Ничего не скрывая, Лена рассказала Тандиляну о тех глубоких переменах, которые за последнее время произошли в ее отношениях с мужем. Не постеснялась она поведать и о дошедших до нее неприятных слухах. Сама она ничего не видела, не разузнавала и вообще считала бы унизительным следить за мужем, но, говоря по совести, она верит этим слухам, потому что поведение Микаэла только подтверждает их правоту.

Тандилян слушал ее с притворным изумлением и сочувствием. Внимательный взгляд не мог бы, однако, не заметить, что все, о чем она рассказывает, не является для него новостью.

Сейчас Лена просила его лишь об одном: помочь ей положить конец этому ненормальному, неопределенному положению.

— Поверьте, Мадат Осипович, я его ни о чем не прошу, я не нищенка. Я только хочу выяснить свою роль, и готова дать развод, если он этого хочет. Если это необходимо, я сама уйду, только бы избавиться от этого кошмара. Я ни с кем не хотела говорить об этом, даже с братом, Сантуром, и вот пришла к вам…

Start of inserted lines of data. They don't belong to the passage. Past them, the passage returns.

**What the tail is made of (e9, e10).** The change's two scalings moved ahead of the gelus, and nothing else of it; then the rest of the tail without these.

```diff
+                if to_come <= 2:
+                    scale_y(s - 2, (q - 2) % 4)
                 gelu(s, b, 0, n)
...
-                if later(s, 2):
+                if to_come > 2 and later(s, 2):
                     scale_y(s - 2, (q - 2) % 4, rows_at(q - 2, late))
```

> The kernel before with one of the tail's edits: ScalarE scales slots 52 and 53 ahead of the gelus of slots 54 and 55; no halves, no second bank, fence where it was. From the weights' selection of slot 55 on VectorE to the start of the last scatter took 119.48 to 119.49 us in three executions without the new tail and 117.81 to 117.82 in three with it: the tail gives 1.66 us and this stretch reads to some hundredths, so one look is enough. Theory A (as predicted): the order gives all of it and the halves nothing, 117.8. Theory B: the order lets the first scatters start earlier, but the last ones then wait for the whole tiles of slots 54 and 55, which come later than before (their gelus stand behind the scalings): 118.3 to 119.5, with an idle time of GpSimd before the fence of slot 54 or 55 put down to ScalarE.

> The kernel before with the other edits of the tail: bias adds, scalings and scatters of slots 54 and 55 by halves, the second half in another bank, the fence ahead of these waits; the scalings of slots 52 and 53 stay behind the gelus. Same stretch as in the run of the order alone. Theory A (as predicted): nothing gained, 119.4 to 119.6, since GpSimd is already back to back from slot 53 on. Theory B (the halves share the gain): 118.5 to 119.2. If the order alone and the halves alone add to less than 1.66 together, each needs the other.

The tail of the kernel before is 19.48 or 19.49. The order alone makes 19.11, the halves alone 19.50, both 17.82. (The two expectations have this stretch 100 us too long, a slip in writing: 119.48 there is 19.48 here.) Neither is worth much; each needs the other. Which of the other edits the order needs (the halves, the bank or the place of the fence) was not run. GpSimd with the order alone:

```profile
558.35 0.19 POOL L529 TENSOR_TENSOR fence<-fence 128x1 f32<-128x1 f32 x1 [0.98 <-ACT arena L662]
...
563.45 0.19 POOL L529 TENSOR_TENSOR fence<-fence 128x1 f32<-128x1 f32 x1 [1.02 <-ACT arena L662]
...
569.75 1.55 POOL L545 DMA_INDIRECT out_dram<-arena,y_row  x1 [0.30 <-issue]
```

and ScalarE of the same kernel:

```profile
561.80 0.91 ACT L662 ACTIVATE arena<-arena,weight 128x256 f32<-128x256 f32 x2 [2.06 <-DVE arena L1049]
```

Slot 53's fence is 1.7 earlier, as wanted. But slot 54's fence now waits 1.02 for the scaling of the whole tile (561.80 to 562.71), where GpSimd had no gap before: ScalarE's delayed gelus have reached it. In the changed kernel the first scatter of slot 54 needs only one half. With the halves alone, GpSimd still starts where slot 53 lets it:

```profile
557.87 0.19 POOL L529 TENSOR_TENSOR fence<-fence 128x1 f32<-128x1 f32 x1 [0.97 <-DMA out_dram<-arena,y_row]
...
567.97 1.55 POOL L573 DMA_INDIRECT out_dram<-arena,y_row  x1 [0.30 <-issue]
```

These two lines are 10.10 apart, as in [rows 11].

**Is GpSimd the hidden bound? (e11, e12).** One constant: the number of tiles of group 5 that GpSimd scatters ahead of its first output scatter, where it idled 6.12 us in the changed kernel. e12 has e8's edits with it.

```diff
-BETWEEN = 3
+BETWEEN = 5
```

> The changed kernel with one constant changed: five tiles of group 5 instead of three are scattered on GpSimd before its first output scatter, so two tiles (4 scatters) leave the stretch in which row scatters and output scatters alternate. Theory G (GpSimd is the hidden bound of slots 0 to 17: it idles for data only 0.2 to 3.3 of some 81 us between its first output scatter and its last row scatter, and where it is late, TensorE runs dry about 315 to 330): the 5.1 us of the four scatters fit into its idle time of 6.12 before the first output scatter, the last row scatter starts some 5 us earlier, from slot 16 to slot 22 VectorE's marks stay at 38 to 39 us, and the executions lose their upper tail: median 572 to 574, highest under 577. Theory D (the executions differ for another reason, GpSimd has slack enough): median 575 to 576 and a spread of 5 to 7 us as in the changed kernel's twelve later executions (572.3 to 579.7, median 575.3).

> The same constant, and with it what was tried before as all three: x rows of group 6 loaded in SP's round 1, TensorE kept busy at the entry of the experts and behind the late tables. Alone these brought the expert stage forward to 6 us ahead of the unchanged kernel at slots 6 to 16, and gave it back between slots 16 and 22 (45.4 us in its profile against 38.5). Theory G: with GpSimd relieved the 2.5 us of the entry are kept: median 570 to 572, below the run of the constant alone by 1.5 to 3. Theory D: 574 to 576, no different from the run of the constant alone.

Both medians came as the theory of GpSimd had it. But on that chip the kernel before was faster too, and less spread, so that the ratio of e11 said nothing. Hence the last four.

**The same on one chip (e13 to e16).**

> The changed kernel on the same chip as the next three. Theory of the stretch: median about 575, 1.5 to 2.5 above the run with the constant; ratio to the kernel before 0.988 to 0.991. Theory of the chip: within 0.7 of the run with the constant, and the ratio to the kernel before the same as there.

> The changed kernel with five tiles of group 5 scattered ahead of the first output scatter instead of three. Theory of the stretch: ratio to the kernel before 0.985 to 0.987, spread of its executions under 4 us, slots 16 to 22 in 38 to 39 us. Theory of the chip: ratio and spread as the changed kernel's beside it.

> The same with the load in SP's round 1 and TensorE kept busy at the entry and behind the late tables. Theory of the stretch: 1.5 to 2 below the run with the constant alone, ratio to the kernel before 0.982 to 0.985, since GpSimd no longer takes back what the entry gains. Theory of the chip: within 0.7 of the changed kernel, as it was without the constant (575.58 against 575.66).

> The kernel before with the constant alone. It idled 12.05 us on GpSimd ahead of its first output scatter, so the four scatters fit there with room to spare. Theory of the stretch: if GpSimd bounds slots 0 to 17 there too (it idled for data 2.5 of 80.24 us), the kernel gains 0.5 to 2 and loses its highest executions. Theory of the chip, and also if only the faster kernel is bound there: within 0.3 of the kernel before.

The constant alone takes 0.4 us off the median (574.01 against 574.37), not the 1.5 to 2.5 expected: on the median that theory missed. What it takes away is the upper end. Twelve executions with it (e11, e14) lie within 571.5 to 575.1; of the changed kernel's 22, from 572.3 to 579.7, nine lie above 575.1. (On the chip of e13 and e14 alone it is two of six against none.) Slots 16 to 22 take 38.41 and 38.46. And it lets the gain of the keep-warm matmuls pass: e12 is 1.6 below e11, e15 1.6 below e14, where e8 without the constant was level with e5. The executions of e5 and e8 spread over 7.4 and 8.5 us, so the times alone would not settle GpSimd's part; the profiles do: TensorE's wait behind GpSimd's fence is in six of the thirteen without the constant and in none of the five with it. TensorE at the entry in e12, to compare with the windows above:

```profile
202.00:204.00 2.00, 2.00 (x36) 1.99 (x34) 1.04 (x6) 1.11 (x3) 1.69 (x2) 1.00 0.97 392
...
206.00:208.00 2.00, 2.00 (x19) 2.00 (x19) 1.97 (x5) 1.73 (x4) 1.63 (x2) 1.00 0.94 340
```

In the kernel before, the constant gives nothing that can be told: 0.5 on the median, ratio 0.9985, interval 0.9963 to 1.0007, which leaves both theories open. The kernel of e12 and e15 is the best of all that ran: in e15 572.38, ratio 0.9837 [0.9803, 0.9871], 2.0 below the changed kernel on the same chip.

О связи Аразяна с Анной Тандилян узнал совершенно случайно, из ненароком подслушанного разговора между уборщицами клиники.

Работа кончилась, все разошлись. Только Тандилян еще сидел в своем кабинете, ожидая важного телефонного разговора. Вдруг из-за неплотно прикрытой двери до него донеслось:

— …У этой стриженой, говорят, двое детей… Мужа бросила.

— Пропади она пропадом… Но не похоже это на профессора. Должно быть, сказки…

Уборщицы отошли, и Тандилян больше ничего не слышал. Но и этого было достаточно. Потом он поинтересовался и, к своему удивлению, узнал, что это почти всем, кроме него, давно известно. Знают и молчат. Молчат потому, что это Аразян, а не какой-нибудь Тандилян. Начни копаться — оскорбится и уйдет… А какал клиника в любом городе не захочет заполучить такого врача, как Аразян?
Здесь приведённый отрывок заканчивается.